__Instructions to follow__.
Look for the word "POOL". Copy every line of the listing where it occurs.

__The input__.

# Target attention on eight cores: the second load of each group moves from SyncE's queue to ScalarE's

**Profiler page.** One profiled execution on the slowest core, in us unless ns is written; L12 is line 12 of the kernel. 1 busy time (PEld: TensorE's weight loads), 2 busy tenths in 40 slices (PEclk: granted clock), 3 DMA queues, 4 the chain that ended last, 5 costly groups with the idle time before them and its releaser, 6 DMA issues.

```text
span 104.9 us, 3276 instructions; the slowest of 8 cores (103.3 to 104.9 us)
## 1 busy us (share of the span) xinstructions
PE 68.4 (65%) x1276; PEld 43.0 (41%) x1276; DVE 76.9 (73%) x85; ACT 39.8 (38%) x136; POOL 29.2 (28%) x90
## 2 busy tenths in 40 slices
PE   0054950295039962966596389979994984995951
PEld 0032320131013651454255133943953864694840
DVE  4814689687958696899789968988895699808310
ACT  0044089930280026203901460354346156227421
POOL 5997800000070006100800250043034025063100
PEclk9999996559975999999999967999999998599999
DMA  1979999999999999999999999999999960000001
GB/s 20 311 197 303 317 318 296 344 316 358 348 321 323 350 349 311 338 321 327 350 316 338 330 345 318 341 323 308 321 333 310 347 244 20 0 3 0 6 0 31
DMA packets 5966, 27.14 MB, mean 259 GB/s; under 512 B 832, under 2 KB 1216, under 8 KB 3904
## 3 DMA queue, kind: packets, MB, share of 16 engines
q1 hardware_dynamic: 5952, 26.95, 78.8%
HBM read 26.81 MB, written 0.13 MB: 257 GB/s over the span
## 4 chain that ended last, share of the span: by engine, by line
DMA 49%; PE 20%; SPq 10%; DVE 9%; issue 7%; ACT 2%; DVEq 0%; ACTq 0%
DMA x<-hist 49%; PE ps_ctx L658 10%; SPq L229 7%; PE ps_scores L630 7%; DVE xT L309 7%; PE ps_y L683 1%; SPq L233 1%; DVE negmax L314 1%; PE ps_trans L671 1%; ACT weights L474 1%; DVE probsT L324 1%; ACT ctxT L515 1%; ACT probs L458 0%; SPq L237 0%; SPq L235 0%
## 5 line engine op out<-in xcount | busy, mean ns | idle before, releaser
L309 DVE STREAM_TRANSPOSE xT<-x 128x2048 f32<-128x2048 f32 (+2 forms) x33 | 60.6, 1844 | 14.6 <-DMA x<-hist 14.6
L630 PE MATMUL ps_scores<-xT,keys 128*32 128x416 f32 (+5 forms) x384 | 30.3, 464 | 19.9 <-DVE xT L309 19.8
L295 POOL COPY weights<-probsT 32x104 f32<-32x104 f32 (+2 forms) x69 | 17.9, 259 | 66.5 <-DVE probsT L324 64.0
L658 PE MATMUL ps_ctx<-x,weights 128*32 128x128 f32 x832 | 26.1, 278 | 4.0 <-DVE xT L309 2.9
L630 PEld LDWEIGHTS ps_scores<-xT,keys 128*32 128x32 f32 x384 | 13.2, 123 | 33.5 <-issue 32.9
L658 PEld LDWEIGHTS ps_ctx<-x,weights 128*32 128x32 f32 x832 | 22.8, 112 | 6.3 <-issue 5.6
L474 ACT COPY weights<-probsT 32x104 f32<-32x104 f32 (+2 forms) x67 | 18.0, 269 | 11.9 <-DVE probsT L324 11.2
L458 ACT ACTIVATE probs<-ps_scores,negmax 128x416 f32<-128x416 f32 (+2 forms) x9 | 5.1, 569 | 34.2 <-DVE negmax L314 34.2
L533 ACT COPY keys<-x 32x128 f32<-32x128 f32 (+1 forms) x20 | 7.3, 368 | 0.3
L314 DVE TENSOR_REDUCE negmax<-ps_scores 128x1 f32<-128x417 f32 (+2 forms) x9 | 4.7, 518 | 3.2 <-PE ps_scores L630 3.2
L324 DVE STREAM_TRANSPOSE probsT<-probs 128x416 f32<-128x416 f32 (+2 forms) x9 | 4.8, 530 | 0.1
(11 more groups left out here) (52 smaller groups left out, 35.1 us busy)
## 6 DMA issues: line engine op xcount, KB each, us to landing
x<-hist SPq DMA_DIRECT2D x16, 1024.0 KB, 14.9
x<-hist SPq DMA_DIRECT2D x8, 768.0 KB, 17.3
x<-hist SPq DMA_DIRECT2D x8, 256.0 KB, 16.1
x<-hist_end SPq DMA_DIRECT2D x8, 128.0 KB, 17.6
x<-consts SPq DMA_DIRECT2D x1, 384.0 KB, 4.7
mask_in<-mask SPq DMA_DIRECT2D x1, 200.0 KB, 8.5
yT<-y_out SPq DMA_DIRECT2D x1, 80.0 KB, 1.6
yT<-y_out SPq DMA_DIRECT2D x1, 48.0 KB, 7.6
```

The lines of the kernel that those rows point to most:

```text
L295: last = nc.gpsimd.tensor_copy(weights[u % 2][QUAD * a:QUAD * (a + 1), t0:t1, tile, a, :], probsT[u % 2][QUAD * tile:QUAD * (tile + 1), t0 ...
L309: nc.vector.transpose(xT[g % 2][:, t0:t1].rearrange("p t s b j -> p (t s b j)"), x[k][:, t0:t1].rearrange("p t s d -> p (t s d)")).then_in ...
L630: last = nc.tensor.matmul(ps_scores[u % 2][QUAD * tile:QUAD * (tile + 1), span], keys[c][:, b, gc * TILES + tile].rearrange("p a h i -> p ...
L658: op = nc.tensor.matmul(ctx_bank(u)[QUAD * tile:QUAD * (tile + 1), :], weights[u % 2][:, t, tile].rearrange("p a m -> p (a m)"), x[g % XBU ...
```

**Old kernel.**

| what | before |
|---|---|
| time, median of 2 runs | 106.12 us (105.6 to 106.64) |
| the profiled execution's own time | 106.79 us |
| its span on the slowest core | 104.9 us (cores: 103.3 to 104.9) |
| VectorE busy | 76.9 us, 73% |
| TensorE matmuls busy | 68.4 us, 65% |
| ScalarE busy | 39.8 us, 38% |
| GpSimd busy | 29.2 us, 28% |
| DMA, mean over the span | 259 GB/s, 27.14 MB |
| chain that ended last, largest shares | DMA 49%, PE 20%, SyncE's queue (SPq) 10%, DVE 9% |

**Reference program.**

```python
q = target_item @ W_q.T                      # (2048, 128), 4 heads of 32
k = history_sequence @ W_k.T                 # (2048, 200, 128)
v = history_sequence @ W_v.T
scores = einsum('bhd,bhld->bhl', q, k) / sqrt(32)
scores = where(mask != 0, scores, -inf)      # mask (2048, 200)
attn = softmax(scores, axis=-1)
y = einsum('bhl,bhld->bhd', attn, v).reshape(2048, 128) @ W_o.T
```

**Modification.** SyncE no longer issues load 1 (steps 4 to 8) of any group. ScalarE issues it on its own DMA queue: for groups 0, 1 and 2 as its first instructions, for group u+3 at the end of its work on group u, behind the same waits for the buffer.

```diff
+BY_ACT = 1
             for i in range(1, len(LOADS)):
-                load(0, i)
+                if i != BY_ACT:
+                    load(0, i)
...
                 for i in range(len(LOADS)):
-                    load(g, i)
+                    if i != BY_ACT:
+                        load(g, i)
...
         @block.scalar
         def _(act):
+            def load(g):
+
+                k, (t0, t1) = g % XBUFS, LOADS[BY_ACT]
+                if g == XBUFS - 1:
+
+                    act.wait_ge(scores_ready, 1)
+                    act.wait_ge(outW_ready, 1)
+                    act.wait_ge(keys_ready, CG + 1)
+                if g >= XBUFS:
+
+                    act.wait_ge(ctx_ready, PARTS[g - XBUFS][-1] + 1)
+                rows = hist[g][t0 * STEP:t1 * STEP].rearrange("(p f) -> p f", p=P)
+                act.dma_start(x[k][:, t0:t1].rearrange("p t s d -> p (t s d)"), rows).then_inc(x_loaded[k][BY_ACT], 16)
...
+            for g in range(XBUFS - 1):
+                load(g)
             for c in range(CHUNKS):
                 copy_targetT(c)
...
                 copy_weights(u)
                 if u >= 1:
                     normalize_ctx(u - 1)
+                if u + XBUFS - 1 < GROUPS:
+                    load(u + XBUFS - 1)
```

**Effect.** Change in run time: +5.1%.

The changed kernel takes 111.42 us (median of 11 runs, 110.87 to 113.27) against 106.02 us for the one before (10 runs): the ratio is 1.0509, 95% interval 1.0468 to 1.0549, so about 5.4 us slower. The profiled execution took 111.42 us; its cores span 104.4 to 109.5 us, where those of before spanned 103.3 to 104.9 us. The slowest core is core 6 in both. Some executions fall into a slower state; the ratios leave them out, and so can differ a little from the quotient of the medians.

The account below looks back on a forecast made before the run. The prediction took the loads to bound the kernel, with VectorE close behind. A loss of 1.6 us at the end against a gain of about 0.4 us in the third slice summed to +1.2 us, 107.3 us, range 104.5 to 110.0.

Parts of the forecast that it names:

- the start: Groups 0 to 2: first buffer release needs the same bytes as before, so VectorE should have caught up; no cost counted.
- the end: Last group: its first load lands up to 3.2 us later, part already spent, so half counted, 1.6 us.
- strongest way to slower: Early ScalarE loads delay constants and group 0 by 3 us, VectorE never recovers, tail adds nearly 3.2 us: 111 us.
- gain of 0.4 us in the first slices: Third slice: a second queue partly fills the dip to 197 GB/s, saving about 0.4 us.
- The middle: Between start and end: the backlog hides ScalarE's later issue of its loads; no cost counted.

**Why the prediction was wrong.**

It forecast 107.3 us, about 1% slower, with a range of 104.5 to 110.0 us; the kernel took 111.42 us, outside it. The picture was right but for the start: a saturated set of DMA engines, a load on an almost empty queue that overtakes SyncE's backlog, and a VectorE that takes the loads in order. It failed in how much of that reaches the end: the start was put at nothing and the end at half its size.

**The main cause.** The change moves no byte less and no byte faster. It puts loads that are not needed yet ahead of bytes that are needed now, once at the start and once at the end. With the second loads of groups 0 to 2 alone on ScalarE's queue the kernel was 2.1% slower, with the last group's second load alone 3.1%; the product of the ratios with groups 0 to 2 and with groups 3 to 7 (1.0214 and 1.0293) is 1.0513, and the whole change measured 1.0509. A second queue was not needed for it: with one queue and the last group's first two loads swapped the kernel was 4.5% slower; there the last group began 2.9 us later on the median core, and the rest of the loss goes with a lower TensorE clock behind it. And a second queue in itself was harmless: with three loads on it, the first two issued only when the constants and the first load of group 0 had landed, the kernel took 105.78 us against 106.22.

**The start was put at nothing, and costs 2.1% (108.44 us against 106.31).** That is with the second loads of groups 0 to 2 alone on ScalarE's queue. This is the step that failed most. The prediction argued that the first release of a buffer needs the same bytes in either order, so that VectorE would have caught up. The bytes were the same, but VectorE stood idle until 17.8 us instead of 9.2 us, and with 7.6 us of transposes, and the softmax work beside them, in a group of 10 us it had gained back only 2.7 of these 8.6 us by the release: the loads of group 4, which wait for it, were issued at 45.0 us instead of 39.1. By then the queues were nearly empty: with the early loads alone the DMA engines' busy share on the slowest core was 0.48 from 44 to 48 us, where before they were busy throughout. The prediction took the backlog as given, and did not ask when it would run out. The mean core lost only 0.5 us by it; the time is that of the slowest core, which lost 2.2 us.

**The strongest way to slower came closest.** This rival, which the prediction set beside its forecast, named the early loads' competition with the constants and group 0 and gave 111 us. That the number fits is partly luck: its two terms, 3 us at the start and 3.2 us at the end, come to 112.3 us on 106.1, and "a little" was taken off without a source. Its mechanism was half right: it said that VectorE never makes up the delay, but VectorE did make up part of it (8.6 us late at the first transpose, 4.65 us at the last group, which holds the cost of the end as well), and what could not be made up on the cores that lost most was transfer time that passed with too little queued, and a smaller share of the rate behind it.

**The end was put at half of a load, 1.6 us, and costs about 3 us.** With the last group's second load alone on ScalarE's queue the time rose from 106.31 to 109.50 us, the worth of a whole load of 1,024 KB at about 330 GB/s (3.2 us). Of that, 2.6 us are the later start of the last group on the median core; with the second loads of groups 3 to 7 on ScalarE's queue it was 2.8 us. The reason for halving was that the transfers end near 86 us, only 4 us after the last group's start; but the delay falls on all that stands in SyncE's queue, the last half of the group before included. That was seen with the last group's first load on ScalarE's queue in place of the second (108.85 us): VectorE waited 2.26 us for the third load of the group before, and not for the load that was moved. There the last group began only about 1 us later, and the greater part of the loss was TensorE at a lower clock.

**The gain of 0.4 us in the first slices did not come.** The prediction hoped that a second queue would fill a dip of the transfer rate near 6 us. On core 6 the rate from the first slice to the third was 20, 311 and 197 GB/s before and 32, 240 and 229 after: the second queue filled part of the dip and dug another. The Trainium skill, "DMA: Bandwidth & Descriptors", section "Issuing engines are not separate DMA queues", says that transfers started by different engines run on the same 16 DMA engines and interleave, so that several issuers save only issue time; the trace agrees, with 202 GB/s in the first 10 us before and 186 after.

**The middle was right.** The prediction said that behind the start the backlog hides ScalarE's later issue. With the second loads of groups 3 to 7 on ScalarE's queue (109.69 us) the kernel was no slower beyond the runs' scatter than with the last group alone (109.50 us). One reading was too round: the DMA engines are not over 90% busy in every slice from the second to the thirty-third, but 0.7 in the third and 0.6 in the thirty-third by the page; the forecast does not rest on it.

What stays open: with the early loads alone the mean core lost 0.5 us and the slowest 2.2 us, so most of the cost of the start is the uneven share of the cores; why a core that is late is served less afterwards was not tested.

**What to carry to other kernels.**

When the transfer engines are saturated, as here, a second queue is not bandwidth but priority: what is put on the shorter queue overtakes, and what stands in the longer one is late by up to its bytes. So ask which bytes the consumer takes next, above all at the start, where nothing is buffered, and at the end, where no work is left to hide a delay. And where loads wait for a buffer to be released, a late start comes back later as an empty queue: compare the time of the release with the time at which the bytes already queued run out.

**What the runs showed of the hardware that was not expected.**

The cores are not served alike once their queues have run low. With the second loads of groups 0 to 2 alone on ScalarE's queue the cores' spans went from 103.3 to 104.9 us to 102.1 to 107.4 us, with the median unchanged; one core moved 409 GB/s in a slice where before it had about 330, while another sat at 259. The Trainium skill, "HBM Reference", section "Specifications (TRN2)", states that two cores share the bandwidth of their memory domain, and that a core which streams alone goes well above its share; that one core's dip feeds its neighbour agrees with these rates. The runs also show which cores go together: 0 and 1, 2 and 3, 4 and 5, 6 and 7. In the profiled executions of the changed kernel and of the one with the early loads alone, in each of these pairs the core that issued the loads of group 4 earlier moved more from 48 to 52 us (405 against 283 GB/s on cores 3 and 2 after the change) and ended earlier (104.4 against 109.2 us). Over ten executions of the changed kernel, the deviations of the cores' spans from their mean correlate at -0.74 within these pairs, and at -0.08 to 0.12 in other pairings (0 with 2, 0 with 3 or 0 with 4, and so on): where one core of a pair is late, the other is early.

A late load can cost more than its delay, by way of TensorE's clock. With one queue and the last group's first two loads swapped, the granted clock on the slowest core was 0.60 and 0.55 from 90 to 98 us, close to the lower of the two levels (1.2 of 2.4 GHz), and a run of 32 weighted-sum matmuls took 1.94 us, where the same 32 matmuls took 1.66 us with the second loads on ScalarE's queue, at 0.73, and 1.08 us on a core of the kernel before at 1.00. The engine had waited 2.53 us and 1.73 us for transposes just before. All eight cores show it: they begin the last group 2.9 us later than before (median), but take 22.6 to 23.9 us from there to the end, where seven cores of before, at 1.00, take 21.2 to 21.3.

__Exercise response__.
PE 68.4 (65%) x1276; PEld 43.0 (41%) x1276; DVE 76.9 (73%) x85; ACT 39.8 (38%) x136; POOL 29.2 (28%) x90
POOL 5997800000070006100800250043034025063100
L295 POOL COPY weights<-probsT 32x104 f32<-32x104 f32 (+2 forms) x69 | 17.9, 259 | 66.5 <-DVE probsT L324 64.0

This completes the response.